WDWGFH
The American dream of the single-family home has become an unsustainable nightmare
Updated: Aug 2, 2022

by L. Lo Sontag
Owning land is not freedom but rather a mirage. The solitary model of each of us individually owning a piece of nature with a little castle on top as the single-family home is not sustainable.
I often think about the Bundy stand-off and the Oath Keepers and their preoccupation with the land.
This land doesn’t belong to us. It was here before us and will be here after we all pass on. The idea of ownership is a delusion as dangerous as owning people.
Anyone who thinks they specifically deserve a piece of property all to themselves has been infected by a selfish and pernicious weltanschauung.
For the vast majority of people, the single-family home has been a disaster. Trying to obtain it is a soul-crushing exercise in which you are competing against major corporations. Even if you get a home mortgage, many have been duped by the terms of the mortgage and can’t afford it. The upkeep for each family to have their own castle is not reasonable. The taxes required for society have been shifted to the small property owners who find it burdensome. And then, there are the structural demands of an urban landscape. When you live in a single-family home in an urban region, most regions require car ownership because of the slow and often unreliable mass transit. Even if it exists, most mass transit is bus orientated and rides on the same city streets as cars.
Over 80% of Americans live in urban regions.
It is not lowering standards to have a densely populated area with walkable streets and working and accessible public transit. These areas are now considered premium living areas.
It is not lowering standards to have shared public spaces and third spaces. These are the hallmarks of great cities.
When we become seniors, many can’t even afford to live in the house in the suburbs of larger urban America and end up moving even further away to the exurbs. We end up moving to isolated hellholes where we die alone in our sleep in some newly created subdivision with no infrastructure.
What kind of dream is that?
We need a new vision. How about affordable co-ops in the center cities, next to working buses, trams, trains, parks, art, culture, and medical centers? “Hearts starve as well as bodies. Give us bread, but give us roses.” Why can’t that be what we’re demanding? Why are we demanding our own prefab castle where we have to bear the burden of upkeep alone, instead of a community in our center cities where the infrastructure we paid for is located?

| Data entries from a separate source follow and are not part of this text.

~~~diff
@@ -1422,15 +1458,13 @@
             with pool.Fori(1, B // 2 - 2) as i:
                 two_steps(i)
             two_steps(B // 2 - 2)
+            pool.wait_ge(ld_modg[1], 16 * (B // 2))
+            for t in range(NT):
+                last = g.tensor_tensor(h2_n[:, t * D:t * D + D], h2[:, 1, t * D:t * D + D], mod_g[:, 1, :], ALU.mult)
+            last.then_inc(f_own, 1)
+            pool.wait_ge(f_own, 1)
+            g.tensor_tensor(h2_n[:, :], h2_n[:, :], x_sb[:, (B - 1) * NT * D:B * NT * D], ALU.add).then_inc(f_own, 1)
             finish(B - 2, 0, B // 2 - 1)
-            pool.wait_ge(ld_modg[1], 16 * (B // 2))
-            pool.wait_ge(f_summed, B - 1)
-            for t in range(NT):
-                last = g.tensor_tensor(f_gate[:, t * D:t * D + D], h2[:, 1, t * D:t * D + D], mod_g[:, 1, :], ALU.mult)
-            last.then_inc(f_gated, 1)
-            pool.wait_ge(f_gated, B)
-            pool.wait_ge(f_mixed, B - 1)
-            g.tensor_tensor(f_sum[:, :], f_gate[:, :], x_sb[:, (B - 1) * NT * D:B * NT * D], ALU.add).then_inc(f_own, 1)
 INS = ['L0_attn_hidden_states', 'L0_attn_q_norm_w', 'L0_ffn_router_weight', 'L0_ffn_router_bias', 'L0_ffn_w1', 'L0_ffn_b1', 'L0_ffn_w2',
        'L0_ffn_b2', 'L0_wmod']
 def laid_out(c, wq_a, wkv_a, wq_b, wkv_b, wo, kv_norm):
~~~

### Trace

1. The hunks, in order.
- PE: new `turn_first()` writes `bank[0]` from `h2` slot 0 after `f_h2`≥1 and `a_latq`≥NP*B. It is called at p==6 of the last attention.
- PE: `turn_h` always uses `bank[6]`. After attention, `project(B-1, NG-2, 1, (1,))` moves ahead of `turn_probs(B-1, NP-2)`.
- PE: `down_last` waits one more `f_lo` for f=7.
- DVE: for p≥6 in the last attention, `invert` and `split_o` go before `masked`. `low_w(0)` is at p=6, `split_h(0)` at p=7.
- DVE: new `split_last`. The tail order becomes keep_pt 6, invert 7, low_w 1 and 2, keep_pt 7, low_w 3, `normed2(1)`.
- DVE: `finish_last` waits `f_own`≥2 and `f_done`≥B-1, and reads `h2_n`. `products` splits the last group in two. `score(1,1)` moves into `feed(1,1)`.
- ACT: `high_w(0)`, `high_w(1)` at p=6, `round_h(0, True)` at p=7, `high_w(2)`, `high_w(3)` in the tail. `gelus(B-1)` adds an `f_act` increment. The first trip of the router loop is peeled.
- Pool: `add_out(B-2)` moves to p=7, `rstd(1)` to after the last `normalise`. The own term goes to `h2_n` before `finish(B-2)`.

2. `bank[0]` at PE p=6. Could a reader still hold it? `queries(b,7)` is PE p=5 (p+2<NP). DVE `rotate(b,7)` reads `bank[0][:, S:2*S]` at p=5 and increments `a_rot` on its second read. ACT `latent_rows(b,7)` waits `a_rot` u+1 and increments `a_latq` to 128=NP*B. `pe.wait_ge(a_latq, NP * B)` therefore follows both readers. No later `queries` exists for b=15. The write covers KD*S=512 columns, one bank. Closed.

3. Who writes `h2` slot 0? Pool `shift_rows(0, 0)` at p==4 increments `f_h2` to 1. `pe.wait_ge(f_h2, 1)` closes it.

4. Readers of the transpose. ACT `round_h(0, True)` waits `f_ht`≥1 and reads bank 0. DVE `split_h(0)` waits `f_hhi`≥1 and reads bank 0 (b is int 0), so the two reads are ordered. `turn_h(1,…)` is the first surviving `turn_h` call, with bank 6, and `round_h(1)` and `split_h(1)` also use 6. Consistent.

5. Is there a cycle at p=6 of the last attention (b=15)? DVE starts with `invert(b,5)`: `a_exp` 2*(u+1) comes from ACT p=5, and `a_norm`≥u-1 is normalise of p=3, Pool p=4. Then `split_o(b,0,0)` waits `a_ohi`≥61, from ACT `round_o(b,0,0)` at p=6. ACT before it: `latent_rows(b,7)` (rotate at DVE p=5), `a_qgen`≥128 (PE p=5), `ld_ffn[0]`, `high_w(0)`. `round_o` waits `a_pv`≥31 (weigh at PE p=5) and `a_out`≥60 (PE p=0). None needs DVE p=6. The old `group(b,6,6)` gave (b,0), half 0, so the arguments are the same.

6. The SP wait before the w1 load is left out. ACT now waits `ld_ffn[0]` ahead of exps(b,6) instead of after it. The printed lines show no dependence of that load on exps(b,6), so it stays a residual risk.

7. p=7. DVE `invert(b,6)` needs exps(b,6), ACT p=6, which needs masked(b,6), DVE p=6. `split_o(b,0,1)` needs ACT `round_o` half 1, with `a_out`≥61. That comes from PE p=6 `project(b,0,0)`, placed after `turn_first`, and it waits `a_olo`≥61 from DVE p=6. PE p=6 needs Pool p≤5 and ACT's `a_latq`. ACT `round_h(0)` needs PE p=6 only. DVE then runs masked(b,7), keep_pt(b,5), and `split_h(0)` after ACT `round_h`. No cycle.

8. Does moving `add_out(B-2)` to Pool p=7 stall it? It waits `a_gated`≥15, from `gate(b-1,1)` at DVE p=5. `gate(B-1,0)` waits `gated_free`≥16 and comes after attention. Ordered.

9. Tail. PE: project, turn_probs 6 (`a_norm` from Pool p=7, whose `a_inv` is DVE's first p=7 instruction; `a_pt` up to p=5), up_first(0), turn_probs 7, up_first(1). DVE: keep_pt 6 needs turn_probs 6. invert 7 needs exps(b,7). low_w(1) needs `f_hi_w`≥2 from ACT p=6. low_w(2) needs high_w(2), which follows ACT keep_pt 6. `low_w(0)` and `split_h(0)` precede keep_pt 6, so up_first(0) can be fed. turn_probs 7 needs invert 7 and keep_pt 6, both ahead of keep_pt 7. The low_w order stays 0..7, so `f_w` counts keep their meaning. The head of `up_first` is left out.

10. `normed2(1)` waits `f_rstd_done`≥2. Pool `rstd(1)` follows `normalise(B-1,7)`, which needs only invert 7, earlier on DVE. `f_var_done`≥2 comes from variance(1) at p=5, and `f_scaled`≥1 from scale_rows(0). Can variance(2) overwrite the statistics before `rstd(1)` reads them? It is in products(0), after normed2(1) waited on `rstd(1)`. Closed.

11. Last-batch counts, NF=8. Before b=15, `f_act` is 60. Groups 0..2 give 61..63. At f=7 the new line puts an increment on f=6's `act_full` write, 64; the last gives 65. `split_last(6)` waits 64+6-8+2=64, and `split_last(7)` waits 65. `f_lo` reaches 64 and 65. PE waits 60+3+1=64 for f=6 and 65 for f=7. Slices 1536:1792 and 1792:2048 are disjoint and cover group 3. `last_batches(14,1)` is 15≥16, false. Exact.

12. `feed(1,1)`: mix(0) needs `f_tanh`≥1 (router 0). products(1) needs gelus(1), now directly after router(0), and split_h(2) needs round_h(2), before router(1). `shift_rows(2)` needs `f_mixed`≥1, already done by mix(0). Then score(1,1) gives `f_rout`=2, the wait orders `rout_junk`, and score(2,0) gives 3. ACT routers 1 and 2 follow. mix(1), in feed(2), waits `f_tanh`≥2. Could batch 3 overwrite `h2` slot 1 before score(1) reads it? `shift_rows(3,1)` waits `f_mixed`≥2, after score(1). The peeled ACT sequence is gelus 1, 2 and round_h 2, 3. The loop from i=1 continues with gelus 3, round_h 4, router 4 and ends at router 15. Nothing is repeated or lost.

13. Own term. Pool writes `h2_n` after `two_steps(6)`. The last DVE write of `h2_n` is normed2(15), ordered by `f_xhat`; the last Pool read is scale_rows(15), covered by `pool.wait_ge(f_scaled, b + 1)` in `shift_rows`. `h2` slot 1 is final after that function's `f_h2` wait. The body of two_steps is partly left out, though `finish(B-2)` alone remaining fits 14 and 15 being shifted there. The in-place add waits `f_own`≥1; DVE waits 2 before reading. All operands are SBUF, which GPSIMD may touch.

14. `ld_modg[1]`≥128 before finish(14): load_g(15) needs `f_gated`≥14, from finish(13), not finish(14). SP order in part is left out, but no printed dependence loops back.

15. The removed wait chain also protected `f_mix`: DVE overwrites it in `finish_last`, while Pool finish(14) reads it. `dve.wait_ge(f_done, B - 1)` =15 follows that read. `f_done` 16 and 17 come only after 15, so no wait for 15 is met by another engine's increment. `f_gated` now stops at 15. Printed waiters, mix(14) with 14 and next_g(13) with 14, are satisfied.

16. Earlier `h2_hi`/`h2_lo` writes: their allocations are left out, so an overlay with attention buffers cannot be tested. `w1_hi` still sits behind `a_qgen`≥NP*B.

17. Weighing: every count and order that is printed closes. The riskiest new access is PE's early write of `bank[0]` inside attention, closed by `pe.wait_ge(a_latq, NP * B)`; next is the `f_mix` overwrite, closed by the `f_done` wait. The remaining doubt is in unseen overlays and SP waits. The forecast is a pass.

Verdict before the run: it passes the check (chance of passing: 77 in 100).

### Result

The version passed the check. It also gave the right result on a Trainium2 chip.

This isn’t about the individual. Our institutions funded by corporations steer us towards this self-harm under the guise of individuality. If there is no society, as Margaret Thatcher once stated, it rebrands the anti-social choices the oligarchs make as mere consumer choices. In fact, it looks normal, like nature, red in tooth and claw. But as Kropotkin, E.O. Wilson, Lee Dugatkin, Franz de Waal, and David Sloan Wilson have demonstrated, co-operation is a hallmark of social creatures, and a Hobbesian war against the world is the sign of a failed society.
Corporations and wealthy people owning and holding large swaths of land and making everyone engage in a “civilized” version of hunger games to obtain housing is entirely unacceptable. That shouldn’t be allowed to happen, and we need to put financial mechanisms in place to disabuse the people behind the corporations that engage in this sadistic, predatory behavior.
Sharing is freedom. Collaboration is freedom. Equity is freedom.